どうでもいい、ただそれだけ

一色 サラ

他人の話



「はい、工藤です。」

 スマホに、表示はされたのは上司の東だ。

「ああ、今日人多いから、お休みで」

 あずまの無神経な言葉が耳に流れて行く。「はい...」納得のいく気分ではない。

週に3回ほどのホテル清掃の仕事だった。突然の通告はいつものことだ。でも残酷だ。またと喉の奥が唸っている。どれだけ仕方がないと自分に言い訳しても、生きていく気力を奪っていく。

 なんで休みなんですか。など聞いても、同じように今日は働くが人数多いとしか返答ないだろう。今月もお給料はマイナスだと頭によぎる。こんなの生活をいつまで続けて続くのだろう。精神的も肉体的にもすさんでいく。仕方ない。宿泊の数によって、稼働率は変わってしまう。それは、誰もが想像しかできないものなのだろう。

 変になってきて、ベットに寝転がり天井を見て1人で微笑していた。馬鹿馬鹿しい。どこかに出かけよう。もう、考えても何も生まれてこない。誰かな何かを恨んだところで、何も変わらない。

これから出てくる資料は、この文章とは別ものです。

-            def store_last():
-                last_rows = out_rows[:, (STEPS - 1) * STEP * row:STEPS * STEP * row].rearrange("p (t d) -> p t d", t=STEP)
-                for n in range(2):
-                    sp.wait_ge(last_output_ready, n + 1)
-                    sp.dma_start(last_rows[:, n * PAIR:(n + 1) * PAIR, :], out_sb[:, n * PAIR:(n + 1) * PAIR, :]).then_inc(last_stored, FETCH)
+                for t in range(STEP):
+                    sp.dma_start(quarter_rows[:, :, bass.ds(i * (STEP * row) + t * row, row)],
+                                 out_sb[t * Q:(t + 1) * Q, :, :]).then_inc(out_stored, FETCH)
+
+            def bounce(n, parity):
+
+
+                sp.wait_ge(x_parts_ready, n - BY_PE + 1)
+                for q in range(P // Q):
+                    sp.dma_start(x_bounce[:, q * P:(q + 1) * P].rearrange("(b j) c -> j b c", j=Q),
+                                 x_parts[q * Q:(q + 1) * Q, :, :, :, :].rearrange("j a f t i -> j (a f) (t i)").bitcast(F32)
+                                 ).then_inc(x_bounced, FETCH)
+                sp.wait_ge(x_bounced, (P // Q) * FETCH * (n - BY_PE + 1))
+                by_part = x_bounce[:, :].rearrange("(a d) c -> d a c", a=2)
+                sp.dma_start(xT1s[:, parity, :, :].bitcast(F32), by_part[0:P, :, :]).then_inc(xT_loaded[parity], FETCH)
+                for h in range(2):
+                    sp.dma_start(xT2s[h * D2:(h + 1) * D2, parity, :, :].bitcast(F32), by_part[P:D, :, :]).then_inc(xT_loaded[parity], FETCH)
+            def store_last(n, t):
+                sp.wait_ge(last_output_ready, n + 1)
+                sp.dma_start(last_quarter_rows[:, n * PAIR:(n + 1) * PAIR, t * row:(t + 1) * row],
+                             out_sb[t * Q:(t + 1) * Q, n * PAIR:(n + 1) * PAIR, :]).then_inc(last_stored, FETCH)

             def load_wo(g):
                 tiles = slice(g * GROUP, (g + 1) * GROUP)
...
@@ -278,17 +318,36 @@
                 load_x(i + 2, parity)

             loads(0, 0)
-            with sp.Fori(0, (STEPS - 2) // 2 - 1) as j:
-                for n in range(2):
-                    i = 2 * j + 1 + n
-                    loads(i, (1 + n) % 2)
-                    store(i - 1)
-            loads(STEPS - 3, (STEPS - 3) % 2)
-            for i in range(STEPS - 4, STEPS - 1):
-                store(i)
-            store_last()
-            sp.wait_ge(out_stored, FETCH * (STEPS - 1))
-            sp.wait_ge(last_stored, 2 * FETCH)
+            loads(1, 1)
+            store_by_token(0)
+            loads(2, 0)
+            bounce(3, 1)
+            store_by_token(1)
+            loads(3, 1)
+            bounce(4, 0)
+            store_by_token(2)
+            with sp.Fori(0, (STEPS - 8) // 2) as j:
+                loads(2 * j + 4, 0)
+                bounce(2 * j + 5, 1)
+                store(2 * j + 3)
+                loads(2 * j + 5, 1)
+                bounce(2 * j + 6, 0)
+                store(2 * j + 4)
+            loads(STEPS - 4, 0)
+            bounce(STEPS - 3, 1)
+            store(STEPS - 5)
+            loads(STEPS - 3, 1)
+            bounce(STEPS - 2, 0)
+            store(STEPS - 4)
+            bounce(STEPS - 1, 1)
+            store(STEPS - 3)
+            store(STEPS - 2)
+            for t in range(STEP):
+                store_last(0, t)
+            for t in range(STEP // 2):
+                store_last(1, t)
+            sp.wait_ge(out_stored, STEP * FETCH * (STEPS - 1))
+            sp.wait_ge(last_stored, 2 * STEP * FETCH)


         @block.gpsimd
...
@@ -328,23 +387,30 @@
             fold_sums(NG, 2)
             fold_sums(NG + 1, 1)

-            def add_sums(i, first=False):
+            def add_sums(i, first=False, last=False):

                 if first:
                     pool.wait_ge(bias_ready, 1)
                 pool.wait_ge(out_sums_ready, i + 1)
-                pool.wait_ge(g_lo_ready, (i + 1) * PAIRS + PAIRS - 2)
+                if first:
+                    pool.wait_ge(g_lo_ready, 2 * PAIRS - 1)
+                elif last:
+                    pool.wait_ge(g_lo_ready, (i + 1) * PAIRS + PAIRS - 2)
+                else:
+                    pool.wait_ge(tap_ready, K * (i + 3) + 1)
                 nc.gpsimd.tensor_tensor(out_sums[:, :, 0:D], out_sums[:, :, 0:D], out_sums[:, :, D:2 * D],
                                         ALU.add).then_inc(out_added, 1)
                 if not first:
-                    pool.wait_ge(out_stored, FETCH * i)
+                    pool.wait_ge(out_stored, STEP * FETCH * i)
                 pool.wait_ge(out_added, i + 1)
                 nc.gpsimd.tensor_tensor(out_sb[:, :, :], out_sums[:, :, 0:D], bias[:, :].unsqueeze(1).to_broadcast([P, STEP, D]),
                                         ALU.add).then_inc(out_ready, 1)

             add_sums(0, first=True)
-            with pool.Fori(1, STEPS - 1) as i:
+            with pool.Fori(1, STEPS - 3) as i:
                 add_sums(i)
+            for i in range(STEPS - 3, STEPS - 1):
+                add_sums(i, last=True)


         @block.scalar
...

 眠い身体を無理やり動かして、家から10分ほどの所にあるショッピングモールに向かった。何もすることもなく、ただウロウロとショッピングモール内を歩く。何も買う気も起きないが、見ているだけで、どこか安らいでくる。フードコートが見えて来て、お腹がなかった。何件もの店舗が並んでいて、多くの席が家族連れや勉強している学生など、平日にもかかわらず、多くの人で賑わっていた。オムライス、ドーナツ、丼物、ラーメン、何を食べようかとウロウロしてしまう。天丼が600円、決めかねない自分がやっぱり安いものを選んでしまう。

 呼び出しベルがなり、商品をもって、席についた。お昼時は少し過ぎていたので、人がだんだん減り始めていた。

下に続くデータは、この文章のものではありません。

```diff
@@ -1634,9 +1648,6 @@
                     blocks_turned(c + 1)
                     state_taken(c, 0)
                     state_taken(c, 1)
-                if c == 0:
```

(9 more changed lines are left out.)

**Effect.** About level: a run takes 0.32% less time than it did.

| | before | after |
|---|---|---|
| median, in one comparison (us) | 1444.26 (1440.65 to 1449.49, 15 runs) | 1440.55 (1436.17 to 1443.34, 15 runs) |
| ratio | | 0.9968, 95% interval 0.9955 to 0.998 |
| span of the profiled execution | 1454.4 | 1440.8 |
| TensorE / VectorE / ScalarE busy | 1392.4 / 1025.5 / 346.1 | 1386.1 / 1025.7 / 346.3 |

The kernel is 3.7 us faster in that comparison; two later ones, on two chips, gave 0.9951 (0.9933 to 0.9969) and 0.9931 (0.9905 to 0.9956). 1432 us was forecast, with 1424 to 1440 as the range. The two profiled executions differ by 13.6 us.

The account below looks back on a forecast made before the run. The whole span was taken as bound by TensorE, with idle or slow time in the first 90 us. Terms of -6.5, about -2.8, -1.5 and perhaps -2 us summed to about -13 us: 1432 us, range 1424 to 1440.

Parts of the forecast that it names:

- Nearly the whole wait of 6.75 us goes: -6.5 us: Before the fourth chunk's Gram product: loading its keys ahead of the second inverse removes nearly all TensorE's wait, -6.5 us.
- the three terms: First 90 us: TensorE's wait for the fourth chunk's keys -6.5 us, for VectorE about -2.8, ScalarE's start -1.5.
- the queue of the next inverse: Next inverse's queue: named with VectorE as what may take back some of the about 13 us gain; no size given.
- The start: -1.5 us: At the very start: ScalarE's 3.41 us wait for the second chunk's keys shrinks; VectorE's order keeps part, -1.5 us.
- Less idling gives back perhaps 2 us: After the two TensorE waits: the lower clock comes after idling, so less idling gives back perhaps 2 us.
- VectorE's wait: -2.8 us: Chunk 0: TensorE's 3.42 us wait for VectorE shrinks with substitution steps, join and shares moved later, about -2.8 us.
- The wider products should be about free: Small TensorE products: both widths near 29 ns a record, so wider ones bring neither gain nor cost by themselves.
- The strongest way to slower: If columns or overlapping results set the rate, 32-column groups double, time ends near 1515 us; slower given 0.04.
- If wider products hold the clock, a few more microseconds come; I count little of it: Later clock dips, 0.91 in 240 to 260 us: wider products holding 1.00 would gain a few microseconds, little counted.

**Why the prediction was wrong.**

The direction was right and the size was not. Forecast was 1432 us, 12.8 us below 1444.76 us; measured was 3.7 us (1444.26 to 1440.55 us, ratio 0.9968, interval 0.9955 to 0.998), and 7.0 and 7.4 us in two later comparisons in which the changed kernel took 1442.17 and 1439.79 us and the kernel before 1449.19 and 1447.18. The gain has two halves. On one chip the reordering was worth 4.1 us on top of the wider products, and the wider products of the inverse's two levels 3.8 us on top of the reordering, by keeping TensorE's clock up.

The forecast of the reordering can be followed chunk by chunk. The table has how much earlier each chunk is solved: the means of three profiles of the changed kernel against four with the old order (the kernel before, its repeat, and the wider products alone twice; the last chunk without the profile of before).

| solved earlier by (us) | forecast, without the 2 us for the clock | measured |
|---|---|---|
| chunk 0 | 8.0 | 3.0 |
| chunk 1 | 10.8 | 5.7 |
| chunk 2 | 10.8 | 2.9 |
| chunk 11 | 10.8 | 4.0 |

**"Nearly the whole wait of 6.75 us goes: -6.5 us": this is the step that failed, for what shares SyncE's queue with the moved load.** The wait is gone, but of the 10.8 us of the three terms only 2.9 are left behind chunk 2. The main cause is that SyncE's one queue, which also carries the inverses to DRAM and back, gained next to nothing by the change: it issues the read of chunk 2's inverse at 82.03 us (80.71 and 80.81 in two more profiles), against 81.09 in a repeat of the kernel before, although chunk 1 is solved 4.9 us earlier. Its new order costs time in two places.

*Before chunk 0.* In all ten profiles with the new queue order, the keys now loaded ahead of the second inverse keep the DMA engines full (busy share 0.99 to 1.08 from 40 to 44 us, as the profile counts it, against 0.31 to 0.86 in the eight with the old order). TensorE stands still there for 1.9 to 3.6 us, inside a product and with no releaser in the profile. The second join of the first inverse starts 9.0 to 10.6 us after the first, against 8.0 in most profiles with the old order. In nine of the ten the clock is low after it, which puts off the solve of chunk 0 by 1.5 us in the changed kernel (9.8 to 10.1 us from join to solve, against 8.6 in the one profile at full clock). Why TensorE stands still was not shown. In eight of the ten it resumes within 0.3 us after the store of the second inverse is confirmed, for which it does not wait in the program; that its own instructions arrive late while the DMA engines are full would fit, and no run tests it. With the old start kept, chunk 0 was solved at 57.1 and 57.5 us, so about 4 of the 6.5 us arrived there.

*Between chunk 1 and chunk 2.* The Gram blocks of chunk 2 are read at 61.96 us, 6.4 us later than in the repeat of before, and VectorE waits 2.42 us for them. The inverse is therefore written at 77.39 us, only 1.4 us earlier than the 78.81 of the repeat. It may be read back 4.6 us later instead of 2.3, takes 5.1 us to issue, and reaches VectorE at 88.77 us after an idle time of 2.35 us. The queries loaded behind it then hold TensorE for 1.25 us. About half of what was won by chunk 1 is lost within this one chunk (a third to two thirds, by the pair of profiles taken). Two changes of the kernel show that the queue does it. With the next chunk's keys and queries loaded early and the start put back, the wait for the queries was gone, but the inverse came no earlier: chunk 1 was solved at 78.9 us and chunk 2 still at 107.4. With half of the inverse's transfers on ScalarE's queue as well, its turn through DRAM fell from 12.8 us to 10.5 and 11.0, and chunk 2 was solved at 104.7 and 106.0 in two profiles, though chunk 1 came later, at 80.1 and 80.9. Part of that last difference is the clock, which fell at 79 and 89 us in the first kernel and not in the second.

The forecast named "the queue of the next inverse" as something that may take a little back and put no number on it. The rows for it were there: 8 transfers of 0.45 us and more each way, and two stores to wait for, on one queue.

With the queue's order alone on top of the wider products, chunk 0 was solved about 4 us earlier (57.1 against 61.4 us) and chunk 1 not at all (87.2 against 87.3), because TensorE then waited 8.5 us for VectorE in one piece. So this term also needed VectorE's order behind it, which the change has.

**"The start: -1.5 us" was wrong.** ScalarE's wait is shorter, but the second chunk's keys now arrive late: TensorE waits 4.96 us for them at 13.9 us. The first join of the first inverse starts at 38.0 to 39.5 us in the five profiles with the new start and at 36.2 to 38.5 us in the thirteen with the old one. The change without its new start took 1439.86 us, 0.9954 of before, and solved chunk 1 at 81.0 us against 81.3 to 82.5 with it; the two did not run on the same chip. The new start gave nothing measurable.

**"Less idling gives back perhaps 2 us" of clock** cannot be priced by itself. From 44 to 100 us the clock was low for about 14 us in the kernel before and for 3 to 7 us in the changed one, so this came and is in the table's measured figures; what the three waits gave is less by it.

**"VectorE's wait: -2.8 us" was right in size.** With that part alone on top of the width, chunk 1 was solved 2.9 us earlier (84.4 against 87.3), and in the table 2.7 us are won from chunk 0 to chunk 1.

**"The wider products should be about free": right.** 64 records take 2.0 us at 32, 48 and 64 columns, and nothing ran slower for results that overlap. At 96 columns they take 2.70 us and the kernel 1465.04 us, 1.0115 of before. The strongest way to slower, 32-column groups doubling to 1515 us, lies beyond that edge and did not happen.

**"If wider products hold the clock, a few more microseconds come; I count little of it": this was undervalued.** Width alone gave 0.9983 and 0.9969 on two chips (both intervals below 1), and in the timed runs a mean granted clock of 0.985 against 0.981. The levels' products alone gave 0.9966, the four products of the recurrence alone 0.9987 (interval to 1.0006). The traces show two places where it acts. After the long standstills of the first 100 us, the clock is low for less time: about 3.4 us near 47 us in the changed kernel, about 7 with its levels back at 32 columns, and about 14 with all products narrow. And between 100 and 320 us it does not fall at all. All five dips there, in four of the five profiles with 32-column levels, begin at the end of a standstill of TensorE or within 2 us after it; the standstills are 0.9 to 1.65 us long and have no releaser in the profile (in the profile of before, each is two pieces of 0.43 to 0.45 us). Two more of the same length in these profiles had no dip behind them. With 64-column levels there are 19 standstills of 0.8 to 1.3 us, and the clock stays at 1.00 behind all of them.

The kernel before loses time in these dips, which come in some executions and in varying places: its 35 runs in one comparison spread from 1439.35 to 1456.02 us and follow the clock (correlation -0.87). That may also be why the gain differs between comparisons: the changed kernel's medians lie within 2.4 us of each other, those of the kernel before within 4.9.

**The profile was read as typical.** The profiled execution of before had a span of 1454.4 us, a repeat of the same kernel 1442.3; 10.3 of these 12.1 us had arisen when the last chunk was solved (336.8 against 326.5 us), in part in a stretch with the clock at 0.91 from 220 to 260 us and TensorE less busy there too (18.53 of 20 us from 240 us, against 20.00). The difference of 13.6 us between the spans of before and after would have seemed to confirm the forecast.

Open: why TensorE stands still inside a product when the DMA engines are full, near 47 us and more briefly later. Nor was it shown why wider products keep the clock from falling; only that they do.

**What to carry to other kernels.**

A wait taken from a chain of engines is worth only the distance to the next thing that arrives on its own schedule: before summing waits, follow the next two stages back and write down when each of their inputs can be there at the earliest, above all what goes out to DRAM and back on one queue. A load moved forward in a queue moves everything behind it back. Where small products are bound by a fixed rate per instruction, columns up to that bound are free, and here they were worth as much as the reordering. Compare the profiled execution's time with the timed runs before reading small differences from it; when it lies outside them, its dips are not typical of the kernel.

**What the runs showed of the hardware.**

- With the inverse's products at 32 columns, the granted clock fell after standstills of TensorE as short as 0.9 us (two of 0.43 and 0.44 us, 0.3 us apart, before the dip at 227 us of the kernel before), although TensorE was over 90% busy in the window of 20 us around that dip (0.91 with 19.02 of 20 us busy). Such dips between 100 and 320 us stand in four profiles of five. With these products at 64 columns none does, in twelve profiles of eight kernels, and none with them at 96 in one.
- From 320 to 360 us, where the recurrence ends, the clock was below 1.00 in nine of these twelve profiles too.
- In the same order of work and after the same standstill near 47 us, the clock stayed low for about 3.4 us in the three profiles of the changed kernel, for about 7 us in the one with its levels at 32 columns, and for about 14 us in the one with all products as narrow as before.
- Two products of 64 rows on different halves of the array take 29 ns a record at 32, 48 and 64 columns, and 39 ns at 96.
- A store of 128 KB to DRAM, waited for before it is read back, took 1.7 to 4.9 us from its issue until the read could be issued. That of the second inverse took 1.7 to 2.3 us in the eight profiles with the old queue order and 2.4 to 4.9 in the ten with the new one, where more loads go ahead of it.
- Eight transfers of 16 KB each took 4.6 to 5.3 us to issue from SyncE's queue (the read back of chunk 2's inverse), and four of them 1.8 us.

 店舗の近くの席に座ってしまったので、目の前にのドーナツ屋から、「ドーナツは作ったから、飲み物だけ買おう」とういう声が聞こえてきた。

「もう無理なの別れたほしい」「ごめん、ちゃんとするから」「謝っても心から反省してないでしょう」と聞こえてくる。なぜだろう。フードコートは声が通るから、人の声が丸聞こえになっている。

どうでもいいなと思ってしまう。そう思うと自分の悩みなど、他人からしたらどうでもいい話なんだろうなと思えてしまった。